There is normally a point, when we know, that the album is finished. It comes quite naturally and with the other bands and projects, that is actually a lot of organizing and planning. There is the desire to play, and it’s very important, that everybody can put his ideas in other projects as well, and doesn’t have to realize everything inside The Notwist…. but it’s really a lot of emailing and organizing to get all the projects together.
What about The Notwist today? Perhaps you are writing new music and can tell us what you have in mind.
We started to write new music, that we want to record next year the latest. We also worked on music for a documentary-film, and will compose more for a theatre-play here in Munich and a TV-series.
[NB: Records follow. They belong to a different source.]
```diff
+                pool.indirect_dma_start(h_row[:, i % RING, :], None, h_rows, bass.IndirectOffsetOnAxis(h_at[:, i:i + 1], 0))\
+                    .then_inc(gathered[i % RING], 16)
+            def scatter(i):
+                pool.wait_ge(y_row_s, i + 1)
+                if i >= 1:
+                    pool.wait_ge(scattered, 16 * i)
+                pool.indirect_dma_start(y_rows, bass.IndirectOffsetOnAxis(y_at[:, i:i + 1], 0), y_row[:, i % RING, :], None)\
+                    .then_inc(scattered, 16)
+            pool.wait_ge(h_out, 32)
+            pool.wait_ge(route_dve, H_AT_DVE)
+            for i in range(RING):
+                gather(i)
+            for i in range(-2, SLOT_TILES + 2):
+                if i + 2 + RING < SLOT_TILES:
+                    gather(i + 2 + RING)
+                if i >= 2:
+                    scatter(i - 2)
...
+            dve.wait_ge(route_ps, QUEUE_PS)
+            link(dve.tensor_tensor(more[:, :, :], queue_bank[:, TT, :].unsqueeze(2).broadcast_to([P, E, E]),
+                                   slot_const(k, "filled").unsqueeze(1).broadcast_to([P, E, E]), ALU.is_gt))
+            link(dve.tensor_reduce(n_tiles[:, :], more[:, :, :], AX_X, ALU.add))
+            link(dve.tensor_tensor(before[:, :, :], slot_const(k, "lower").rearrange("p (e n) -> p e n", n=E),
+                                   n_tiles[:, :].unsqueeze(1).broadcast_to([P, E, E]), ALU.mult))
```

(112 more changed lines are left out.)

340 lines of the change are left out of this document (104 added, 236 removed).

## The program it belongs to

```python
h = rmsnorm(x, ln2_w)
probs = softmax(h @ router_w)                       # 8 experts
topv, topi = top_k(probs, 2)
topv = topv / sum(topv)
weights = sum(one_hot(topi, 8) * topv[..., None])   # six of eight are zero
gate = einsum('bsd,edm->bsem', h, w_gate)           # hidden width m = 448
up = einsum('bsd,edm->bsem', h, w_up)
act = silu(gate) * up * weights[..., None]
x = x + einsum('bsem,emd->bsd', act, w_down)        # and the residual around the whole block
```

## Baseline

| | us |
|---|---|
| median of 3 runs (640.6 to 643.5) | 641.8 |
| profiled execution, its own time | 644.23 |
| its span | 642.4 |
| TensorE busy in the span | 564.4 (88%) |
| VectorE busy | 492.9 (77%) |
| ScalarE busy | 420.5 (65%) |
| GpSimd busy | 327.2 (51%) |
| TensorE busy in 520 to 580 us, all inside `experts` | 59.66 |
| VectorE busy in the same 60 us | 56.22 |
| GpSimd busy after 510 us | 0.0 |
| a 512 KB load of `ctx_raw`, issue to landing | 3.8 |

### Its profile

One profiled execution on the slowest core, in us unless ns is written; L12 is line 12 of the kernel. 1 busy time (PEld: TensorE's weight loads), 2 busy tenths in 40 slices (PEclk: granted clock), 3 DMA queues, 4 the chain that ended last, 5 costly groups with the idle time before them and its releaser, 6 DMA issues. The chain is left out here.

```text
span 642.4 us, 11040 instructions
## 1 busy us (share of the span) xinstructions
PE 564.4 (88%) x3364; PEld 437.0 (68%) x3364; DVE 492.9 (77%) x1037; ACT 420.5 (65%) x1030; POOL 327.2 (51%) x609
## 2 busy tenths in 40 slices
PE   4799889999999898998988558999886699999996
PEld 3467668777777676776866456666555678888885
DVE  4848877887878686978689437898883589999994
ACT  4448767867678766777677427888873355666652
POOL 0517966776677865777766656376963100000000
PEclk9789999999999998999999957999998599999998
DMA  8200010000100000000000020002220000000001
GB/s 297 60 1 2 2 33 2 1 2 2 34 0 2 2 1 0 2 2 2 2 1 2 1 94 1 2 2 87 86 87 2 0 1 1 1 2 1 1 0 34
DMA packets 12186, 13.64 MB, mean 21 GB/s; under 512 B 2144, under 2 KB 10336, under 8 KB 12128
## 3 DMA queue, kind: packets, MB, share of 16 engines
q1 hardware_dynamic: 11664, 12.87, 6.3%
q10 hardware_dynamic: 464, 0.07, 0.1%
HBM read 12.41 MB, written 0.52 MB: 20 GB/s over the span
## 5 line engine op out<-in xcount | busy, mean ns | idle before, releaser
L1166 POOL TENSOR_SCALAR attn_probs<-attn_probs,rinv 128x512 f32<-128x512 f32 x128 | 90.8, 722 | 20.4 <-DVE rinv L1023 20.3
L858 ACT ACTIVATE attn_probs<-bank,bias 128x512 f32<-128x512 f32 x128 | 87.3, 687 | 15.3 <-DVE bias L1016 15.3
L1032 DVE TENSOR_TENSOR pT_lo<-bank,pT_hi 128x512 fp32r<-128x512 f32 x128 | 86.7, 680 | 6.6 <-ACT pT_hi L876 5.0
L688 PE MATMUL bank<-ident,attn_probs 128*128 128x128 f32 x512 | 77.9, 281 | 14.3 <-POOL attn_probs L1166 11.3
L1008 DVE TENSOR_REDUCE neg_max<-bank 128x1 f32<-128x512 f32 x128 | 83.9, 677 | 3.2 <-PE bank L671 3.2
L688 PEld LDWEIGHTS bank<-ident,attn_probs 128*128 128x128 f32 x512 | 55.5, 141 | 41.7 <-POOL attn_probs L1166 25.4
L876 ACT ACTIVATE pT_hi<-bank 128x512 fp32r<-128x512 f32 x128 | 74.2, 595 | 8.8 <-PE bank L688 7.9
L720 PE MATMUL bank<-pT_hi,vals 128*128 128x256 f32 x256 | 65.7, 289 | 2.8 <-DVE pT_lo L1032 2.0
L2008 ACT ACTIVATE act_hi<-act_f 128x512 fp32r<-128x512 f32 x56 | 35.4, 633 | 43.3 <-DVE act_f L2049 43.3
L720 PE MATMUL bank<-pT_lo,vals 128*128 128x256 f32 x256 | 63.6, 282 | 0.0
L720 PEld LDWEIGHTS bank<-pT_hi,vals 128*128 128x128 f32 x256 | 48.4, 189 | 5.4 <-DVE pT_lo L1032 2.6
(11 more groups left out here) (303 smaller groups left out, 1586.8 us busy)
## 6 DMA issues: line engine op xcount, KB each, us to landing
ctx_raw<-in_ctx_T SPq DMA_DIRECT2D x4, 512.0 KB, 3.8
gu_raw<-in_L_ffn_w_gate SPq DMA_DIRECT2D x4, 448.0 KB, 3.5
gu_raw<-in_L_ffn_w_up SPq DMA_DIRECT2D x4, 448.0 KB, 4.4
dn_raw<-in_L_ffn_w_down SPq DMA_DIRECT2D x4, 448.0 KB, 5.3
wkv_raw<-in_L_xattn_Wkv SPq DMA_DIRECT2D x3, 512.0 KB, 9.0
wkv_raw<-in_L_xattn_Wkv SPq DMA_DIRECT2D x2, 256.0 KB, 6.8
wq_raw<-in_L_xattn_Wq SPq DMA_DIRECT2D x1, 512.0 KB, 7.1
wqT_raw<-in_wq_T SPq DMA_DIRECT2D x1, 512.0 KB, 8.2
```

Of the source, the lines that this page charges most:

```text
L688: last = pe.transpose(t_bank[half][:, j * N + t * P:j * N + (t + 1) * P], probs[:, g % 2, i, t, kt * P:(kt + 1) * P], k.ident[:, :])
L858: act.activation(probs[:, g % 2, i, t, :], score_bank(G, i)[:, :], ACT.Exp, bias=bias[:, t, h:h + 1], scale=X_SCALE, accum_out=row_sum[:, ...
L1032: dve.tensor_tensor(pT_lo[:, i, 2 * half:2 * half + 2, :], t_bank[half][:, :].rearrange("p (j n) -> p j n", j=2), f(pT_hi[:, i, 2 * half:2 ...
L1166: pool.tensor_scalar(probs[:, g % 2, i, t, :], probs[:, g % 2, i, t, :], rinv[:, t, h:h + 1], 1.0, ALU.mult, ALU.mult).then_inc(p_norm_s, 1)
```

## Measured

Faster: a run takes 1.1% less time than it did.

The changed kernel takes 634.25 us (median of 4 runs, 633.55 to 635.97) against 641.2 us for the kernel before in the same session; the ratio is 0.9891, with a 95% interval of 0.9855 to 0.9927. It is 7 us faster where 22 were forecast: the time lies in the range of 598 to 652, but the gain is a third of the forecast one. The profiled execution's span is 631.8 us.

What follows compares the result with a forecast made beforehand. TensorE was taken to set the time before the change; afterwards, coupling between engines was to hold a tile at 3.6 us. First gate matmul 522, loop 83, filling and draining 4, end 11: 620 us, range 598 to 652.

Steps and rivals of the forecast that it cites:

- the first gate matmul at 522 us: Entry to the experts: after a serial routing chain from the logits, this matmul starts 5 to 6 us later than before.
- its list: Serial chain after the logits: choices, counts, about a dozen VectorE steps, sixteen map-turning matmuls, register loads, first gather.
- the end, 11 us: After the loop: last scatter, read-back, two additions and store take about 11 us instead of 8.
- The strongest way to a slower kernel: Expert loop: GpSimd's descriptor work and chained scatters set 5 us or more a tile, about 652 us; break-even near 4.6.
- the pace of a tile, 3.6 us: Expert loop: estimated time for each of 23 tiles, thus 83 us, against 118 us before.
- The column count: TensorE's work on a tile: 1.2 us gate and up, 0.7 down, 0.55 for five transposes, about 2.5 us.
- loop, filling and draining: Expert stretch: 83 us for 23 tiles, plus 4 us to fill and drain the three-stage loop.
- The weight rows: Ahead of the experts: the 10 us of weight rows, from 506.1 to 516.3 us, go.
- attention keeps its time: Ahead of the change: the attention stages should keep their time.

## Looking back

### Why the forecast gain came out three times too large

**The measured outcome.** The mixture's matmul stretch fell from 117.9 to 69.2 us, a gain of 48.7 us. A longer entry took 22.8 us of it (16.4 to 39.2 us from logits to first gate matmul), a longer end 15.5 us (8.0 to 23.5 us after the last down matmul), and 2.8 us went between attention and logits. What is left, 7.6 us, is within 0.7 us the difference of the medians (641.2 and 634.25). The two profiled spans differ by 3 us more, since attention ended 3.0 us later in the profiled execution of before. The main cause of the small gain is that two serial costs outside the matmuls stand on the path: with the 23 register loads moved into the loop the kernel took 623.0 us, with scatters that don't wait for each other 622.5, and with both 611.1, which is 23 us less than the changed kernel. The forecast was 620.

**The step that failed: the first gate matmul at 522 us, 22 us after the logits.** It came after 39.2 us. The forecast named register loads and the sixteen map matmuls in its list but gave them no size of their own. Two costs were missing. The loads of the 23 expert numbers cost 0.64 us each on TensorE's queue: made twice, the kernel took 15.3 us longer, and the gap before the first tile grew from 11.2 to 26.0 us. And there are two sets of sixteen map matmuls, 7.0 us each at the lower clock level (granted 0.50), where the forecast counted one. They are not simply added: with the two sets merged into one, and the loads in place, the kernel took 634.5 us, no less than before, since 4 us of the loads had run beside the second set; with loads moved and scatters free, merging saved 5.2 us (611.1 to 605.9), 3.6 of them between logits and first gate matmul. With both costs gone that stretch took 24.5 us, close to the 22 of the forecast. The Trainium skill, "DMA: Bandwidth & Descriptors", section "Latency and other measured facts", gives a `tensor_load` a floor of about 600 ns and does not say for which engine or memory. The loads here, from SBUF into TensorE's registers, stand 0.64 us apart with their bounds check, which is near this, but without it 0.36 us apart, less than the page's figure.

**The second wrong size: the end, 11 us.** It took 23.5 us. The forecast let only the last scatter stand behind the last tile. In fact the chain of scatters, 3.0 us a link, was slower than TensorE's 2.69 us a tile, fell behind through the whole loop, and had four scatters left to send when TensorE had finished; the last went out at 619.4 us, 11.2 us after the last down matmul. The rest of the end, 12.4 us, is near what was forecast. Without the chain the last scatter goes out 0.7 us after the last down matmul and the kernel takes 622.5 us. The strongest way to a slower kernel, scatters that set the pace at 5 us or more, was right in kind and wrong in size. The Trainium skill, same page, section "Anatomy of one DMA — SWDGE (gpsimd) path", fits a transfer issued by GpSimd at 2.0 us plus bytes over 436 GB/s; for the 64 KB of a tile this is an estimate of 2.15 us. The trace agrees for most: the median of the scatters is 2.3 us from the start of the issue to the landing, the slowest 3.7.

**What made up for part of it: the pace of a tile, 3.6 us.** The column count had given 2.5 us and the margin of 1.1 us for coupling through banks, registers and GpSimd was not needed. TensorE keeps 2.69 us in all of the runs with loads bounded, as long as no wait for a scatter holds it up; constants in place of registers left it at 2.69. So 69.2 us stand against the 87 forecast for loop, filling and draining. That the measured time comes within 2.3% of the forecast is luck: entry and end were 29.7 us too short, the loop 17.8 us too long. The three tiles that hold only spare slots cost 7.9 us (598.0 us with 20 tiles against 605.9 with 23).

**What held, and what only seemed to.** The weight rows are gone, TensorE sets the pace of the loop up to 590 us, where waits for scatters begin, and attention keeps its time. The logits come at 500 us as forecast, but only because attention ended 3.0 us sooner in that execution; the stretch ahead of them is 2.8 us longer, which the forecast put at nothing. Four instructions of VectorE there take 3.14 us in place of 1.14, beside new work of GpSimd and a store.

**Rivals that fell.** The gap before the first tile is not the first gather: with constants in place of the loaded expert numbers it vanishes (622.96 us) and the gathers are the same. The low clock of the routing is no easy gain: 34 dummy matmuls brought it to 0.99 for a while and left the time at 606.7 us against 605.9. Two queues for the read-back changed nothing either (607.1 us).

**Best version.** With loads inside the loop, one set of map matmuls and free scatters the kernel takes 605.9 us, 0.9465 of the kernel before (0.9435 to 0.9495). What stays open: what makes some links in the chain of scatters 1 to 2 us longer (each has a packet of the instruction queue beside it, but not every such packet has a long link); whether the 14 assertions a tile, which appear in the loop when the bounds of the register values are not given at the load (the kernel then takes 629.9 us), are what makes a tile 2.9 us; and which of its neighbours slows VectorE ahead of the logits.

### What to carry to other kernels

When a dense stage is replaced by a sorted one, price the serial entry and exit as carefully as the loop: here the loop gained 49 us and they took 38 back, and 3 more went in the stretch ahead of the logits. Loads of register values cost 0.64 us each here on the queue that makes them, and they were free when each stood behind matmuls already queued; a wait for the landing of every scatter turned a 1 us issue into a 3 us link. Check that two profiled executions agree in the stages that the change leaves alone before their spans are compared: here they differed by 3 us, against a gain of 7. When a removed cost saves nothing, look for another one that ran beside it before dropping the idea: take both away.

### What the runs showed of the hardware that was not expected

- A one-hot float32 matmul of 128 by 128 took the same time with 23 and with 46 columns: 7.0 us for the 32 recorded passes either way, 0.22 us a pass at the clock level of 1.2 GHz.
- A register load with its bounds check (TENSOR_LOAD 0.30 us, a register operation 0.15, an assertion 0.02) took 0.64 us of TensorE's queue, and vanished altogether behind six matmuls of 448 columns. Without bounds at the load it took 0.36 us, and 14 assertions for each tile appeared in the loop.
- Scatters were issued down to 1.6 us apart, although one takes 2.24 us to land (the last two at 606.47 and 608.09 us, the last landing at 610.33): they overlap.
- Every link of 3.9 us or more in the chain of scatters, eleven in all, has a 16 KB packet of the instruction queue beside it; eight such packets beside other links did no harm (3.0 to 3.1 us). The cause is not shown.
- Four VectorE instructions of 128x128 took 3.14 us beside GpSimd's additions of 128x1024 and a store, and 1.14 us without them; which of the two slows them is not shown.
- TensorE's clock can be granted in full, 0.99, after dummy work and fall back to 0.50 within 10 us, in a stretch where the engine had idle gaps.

Then we will curate a festival, called “Alien Disko”, here in Munich in December, where we will play and invite lots of bands, we love…. for example the Tenniscoats from Tokyo, Japan, Jam Money from London, and the Sun Ra Arkestra!
I am curious about your approach about realizing a soundtrack. You watch the movie to take an inspiration or you adapt sketches you had to the script. Alternatively, maybe something in between. Already in 2009, you have produced “Music For Storm”.
For the work with the director Hans Christian Schmid, we already get the script before the movie was filmed, so we started thinking about the musical direction. Then we get the filmed material and arranged/composed it together with the cut. Normally we compose a lot, and it gets less and less, until the main themes and variations become the main part of the soundtrack.
What is your relationship with technology? For the album “Close To The Glass” you looked back, using old modular synthesizers for a very fascinating result.
We try not to make the technology the theme of our music. There is some old modular synthesizers on this record, but also computer and samples and many played instruments. For me personally, it is not important, what you use or how you record…it just has to transport the music and the ideas. A four-track is sometimes even better than the best studio.
Can you give us a handful of titles of your tracks that you believe have been crucial to the history of the band?
“Gloomy Planets” is a song I still like a lot, as it says something direct in a very abstract way…that is something I like a lot. The song “12” from the album of the same name was also an important song for us, as we experimented with improvisation and sounds for the first time on a record. In addition, the song “Consequence“, of course. Many people always wait for this song.
Do you listen with pleasure to contemporary music? Which are the bands that recently hit you the most.
Oh, yes, there is so much great new music! I love the band Dawn Of Midi, a piano-trio that plays music that sounds more like an abstract electronic-musician. In addition, Nisennenmondai, a Japanese trio that does something similar with guitar, bass and drums. I really like the new Deerhoof LP…as always… and I really really enjoy a lot of new indie-post-punk-new-wave-whatever-bands like Joanna Gruesome, The Goon Sax, Shopping, Parquet Courts… and the new record “Ears” by Kaitlyn Aurelia Smith is mesmerizing…and “Sisters” by our friend Odd Nosdam is a masterpiece.
What would you like to be more present in music today? Maybe from the point of view of the sound or even around the music industry.
There is nothing missing for me, actually, musically. Sadly, the worse the times are politically, the more essential the music gets…and that seems to be true again now. I think, art cannot change the world, but it can be a vehicle for ideas and create questioning, open minded, uncompromising, demanding and free culture. That is something that always has been in the way of conservative, nationalistic, reactionary forces wherever.